→ **Available data**:
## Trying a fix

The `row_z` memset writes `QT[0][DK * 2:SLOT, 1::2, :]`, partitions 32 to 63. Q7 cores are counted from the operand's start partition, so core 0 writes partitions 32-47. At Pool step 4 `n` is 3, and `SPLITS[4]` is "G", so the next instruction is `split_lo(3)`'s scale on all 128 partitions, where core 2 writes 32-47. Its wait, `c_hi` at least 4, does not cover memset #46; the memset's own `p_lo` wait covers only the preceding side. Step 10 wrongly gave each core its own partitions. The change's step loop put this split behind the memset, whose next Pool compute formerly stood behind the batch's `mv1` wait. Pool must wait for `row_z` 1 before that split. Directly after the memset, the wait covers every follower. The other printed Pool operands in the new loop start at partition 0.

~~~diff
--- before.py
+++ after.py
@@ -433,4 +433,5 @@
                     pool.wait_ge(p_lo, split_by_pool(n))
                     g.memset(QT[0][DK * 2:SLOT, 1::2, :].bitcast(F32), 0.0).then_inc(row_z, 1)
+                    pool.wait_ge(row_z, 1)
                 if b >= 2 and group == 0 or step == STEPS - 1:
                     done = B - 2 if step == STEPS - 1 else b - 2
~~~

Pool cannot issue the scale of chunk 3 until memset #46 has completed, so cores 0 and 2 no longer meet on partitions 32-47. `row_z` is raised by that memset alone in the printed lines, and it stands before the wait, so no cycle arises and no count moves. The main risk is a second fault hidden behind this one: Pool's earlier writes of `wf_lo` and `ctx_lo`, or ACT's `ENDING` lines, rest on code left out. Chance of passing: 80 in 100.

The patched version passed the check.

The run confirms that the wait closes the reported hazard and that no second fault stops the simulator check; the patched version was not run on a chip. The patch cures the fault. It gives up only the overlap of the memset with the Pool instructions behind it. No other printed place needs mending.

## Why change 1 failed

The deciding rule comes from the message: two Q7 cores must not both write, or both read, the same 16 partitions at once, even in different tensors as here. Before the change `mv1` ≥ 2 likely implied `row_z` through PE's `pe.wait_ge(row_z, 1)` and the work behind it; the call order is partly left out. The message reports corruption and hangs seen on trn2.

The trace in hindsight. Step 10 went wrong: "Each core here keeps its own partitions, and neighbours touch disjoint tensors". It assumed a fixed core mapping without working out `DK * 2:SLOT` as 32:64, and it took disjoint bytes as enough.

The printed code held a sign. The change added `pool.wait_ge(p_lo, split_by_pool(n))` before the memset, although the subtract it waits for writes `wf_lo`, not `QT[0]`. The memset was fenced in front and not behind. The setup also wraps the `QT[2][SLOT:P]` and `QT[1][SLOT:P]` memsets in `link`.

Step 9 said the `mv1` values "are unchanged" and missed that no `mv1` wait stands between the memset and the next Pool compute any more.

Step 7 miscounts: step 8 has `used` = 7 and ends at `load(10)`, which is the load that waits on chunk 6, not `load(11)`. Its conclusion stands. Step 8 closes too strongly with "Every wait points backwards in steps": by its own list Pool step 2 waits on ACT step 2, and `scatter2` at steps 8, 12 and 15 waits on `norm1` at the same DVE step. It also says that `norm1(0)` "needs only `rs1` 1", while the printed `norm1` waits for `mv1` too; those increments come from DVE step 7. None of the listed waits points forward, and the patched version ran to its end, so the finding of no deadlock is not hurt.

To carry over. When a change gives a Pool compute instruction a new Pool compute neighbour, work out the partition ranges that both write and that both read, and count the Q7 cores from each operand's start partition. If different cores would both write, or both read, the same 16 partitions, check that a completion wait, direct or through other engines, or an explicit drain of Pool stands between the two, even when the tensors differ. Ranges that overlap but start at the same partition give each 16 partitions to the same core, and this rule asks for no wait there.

--

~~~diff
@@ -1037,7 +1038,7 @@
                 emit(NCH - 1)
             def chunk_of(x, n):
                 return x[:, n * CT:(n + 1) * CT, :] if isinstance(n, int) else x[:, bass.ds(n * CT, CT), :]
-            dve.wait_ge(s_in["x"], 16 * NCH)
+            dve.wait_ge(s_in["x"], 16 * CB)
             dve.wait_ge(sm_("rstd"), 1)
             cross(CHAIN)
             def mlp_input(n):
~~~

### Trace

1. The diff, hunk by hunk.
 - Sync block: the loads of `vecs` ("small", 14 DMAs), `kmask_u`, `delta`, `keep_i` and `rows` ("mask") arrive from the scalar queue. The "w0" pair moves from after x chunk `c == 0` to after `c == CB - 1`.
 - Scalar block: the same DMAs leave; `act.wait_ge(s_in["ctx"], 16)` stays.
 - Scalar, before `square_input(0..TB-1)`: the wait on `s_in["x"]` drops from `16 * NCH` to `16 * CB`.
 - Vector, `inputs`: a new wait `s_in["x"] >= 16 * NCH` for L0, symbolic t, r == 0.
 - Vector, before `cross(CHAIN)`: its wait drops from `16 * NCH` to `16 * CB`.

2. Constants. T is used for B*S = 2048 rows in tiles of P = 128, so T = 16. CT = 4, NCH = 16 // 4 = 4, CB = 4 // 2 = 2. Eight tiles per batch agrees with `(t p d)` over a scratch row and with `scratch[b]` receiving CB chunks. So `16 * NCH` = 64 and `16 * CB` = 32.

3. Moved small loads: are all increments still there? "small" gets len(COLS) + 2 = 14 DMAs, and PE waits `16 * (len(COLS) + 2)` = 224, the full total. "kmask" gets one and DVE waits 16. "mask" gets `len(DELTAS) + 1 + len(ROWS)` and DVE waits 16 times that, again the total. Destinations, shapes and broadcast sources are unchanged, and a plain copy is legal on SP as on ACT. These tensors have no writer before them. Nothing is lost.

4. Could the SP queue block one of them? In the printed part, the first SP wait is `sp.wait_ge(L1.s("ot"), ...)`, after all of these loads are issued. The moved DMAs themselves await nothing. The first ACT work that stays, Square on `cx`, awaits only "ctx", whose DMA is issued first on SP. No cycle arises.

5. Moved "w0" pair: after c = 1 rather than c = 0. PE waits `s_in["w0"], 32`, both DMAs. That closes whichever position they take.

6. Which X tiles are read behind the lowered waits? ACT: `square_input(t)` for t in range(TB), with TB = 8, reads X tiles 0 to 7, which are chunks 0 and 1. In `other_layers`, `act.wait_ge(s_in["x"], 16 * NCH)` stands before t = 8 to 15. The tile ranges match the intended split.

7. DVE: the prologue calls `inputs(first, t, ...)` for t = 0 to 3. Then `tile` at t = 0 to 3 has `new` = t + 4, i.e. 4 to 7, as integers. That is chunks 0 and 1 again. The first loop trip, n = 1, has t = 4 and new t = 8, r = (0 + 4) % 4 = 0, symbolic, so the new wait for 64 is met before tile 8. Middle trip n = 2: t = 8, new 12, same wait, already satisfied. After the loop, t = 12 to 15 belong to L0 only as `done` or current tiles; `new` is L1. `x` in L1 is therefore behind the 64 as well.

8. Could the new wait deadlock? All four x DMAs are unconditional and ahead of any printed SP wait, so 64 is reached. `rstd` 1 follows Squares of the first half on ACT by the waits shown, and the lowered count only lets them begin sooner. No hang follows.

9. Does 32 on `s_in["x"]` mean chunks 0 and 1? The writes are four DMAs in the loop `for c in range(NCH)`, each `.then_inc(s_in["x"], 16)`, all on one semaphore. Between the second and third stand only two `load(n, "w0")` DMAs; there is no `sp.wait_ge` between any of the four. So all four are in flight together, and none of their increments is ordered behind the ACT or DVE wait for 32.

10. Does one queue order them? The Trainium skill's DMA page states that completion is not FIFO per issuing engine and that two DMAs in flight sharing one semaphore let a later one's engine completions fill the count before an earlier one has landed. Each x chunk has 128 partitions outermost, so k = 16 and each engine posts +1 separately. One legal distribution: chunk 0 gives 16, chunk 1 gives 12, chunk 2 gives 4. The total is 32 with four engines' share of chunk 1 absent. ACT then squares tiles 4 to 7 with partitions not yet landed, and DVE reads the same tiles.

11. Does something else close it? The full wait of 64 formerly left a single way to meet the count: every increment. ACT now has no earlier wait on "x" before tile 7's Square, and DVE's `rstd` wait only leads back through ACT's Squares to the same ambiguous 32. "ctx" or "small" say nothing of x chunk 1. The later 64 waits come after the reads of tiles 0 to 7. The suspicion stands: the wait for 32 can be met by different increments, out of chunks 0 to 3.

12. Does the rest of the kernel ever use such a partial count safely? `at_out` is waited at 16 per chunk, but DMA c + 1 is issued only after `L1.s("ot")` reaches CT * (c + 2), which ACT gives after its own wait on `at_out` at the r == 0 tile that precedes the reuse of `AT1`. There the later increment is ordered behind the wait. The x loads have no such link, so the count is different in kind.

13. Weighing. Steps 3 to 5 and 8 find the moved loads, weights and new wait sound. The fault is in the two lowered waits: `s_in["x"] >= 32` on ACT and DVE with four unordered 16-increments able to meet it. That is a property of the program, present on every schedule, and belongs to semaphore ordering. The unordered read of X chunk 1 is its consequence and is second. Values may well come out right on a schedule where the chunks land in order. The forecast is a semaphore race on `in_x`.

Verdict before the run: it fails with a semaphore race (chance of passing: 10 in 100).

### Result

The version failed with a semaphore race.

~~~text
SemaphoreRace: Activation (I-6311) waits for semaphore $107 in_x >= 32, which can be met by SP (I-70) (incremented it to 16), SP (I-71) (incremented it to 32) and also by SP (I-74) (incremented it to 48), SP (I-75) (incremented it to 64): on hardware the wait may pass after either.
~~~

→ **Work to be completed**:
Once the line with "4. Could the" is found in the records above, print exactly that line and every line after it through the line with "6. Which X tiles".

→ **Solution to this problem**:
4. Could the SP queue block one of them? In the printed part, the first SP wait is `sp.wait_ge(L1.s("ot"), ...)`, after all of these loads are issued. The moved DMAs themselves await nothing. The first ACT work that stays, Square on `cx`, awaits only "ctx", whose DMA is issued first on SP. No cycle arises.

5. Moved "w0" pair: after c = 1 rather than c = 0. PE waits `s_in["w0"], 32`, both DMAs. That closes whichever position they take.

6. Which X tiles are read behind the lowered waits? ACT: `square_input(t)` for t in range(TB), with TB = 8, reads X tiles 0 to 7, which are chunks 0 and 1. In `other_layers`, `act.wait_ge(s_in["x"], 16 * NCH)` stands before t = 8 to 15. The tile ranges match the intended split.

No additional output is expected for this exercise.